Supporting Raid Devices
This section discusses software raid devices from an initial boot
image perspective: how to get the root device up and running.
There are other aspects to consider, the bootloader for example:
if your root device is on a mirror for reliability, it would be
a disappointment if after the crash you still had a long downtime
because the MBR was only available on the crashed disk. Then there's
the issue of managing raid devices in combination with hotplugging:
once the system is operational, how should the raid devices that
the initial image left untouched be brought online?

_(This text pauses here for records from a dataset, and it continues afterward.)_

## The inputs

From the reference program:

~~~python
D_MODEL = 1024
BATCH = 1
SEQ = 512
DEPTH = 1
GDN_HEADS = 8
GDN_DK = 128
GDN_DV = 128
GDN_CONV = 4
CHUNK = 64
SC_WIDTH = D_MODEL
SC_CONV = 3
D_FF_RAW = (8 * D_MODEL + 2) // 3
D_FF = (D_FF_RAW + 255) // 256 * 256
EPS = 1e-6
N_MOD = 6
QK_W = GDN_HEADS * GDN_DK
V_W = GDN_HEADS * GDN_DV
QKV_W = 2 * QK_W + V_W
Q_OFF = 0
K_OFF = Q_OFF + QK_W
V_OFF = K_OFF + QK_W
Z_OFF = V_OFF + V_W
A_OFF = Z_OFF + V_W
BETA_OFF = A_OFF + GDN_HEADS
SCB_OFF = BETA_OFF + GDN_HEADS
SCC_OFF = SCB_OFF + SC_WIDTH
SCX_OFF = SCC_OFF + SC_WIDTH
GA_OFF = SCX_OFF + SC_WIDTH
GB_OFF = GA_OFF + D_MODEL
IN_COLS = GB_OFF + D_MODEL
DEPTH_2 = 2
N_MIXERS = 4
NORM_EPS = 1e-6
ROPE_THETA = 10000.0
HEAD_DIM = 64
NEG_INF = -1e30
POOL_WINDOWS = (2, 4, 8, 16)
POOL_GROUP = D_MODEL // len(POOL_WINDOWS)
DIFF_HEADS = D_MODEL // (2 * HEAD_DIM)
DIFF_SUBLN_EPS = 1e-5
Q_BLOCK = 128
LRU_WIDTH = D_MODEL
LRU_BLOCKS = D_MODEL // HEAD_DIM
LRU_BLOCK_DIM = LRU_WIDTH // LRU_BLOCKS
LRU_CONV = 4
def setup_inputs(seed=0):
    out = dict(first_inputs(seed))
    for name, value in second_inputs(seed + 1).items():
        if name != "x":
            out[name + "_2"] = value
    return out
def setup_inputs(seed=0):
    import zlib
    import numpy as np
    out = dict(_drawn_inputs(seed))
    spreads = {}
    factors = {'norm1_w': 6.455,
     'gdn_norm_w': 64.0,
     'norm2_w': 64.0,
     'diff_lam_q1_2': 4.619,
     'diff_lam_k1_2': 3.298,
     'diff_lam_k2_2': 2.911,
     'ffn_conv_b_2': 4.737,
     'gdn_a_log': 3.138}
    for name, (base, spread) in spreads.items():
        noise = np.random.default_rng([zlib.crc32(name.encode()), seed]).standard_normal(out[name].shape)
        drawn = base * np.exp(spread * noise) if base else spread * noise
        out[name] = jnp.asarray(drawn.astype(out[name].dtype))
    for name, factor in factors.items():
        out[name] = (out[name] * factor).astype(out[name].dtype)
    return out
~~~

Raid devices are managed via ioctls (mostly; there is something
called "autorun" in the kernel)
The interface from userland is simple: mknod a block device file,
send an ioctl to it specifying the devnos of the underlying block
devices and whether you'd like mirroring or striping, then send
a final ioctl to activate the device. This leaves the managing
application free to pick any unused device (minor) number and
has no assumptions about device file names.

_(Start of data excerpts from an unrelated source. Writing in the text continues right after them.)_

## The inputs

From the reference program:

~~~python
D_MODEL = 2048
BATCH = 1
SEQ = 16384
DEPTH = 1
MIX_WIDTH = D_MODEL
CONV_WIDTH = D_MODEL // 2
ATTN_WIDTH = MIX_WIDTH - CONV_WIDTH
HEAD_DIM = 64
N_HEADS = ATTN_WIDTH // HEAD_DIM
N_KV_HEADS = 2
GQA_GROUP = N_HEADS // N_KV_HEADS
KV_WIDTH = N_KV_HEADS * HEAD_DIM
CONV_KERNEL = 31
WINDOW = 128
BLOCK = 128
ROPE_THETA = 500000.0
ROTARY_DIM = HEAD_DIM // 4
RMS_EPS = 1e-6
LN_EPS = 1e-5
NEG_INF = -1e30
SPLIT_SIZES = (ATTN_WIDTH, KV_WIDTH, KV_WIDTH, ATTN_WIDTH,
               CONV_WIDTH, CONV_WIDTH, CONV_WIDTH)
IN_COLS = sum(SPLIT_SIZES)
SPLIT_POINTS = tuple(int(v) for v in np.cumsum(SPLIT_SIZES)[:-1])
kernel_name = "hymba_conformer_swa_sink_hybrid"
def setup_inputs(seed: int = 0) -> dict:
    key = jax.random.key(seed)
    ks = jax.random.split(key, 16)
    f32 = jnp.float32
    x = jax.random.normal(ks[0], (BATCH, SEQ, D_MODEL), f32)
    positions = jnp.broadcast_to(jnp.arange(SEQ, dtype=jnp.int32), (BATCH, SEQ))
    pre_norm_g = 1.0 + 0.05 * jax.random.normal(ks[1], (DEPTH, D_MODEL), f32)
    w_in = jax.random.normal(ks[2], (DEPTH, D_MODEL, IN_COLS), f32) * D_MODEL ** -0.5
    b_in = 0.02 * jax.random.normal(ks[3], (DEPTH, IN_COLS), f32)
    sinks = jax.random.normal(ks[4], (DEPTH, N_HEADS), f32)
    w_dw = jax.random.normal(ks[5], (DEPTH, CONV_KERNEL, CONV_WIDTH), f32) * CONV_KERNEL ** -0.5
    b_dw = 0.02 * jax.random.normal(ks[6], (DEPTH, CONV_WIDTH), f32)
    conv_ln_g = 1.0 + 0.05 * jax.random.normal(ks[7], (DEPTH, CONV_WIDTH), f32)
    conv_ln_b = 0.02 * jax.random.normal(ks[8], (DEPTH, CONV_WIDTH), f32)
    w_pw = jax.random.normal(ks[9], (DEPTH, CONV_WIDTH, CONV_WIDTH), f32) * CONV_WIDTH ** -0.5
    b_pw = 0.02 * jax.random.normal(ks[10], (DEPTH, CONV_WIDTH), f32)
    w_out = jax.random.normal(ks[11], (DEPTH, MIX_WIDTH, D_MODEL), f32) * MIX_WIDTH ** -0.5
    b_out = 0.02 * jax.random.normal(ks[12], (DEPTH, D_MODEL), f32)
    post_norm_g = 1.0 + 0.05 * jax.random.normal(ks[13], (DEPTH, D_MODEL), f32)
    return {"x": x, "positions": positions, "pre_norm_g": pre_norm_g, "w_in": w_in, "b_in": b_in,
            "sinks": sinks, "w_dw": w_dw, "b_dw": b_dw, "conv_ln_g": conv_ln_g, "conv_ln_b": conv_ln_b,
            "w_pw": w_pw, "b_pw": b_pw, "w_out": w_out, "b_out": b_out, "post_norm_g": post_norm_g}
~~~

Devices that take part in a raid set also have a "superblock",
a header at the end of the device that contains a uuid and indicates
how many drives and spares are supposed to take part in the raid set.
This can be used be the kernel to do consistency checking, it can also
be used by applications to scan for all disks belonging in a raid set,
even if one of the component drives is moved to another disk controller.
The fact that the superblock is at the end of a device has an obvious
advantage: if you somehow loose your raid software, the device
underlying a mirror can be mounted directly as a fallback measure.
If raid is compiled into the kernel rather than provided as a module,
the kernel uses superblocks at boot time to find raid sets and make
them available without user interaction. In this case the filename of
the created blockdevice is hardcoded: /dev/md\d.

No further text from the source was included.